Claudicación intermitente

(ver también isquemia crónica de las extremidades)

Ácidos grasos omega-3 para la claudicación intermitente

Los ácidos grasos omega-3 parecen tener algunos efectos beneficiosos bioquímicos y hemodinámicos en personas con claudicación intermitente pero no existen pruebas de mejores resultados clínicos. Debe señalarse que no se detectó ningún efecto consistente sobre las medidas de resultado primarias. Se necesita investigación adicional en este tema para evaluar los efectos a corto y a largo plazo sobre los resultados más pertinentes desde el punto de vista clínico.

Angioplastia (versus tratamiento no quirúrgico) para la claudicación intermitente

La angioplastia (intervención quirúrgica menor para reparar una arteria estrechada) puede proporcionar alivio a corto plazo de los calambres musculares y el dolor en la pierna causado por el flujo sanguíneo inadecuado (isquemia del miembro)

El síntoma más común de la enfermedad arterial en la pierna es el dolor por calambres causado por el suministro inadecuado de sangre al músculo afectado (claudicación). Con frecuencia afecta a los músculos de las pantorrillas y por lo general la causa es el ejercicio y se alivia mediante el descanso. La angioplastia es una técnica que incluye la dilatación de una arteria anormalmente estrecha debido al flujo sanguíneo inadecuado. La revisión de ensayos encontró que la angioplastia alivia los efectos de la claudicación a corto plazo, pero existen dudas acerca de los efectos a largo plazo. Se necesitan investigaciones adicionales.

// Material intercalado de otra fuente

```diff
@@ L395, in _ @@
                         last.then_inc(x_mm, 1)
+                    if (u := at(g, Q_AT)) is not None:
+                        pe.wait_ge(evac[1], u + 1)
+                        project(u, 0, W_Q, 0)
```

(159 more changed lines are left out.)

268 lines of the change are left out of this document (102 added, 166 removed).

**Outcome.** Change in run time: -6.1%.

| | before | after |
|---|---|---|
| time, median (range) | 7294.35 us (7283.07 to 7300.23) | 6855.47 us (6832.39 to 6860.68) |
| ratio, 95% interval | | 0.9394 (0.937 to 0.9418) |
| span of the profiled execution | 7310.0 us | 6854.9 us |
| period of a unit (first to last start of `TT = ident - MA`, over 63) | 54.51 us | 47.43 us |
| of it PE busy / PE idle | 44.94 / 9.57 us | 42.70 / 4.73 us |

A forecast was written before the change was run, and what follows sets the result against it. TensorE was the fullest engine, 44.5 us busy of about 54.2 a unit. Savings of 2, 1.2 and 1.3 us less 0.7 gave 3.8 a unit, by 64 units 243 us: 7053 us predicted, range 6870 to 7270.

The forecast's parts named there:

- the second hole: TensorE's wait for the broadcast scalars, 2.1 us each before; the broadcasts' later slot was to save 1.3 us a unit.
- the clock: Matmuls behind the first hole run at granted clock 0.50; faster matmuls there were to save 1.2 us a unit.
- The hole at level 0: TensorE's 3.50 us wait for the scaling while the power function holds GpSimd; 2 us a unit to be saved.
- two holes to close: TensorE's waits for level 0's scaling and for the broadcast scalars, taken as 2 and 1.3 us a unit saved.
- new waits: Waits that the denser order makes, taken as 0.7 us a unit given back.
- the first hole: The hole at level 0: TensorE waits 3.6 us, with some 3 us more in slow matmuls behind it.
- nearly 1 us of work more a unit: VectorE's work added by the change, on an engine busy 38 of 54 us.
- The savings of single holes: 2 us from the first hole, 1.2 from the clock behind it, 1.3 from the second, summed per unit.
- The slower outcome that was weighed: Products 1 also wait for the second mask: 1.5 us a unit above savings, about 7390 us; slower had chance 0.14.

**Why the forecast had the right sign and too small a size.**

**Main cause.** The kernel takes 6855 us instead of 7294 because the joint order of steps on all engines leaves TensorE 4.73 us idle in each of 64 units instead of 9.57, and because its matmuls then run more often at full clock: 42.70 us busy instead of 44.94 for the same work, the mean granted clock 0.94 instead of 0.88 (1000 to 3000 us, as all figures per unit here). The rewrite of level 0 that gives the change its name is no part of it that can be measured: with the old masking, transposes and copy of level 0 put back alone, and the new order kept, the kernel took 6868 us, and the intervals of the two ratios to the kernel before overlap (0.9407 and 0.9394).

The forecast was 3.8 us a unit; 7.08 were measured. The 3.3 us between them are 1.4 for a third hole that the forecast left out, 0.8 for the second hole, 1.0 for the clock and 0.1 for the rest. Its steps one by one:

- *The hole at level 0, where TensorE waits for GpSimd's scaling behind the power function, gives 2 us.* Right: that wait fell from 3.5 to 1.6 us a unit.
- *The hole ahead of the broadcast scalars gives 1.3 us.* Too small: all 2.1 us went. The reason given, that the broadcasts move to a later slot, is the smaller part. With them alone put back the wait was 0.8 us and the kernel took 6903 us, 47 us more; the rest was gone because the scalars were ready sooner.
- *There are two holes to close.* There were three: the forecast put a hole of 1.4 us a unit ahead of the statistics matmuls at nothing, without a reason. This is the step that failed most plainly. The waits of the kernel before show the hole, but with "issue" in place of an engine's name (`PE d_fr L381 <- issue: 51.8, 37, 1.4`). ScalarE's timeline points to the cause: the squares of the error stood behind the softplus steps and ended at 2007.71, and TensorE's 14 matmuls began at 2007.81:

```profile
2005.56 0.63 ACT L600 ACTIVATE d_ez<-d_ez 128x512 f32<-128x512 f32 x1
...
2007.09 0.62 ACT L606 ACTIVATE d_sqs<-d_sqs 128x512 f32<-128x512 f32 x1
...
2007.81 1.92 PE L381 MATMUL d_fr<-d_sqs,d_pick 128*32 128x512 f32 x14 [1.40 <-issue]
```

Anticoagulantes (heparina, heparina de bajo peso molecular y anticoagulantes orales) para la claudicación intermitente

No se ha establecido ningún beneficio de la heparina, las HBPMs o los anticoagulantes orales en la claudicación intermitente.

Se ha observado un riesgo aumentado de eventos hemorrágicos importantes, sobre todo con los anticoagulantes orales. El uso de anticoagulantes para la claudicación intermitente no puede recomendarse en este momento.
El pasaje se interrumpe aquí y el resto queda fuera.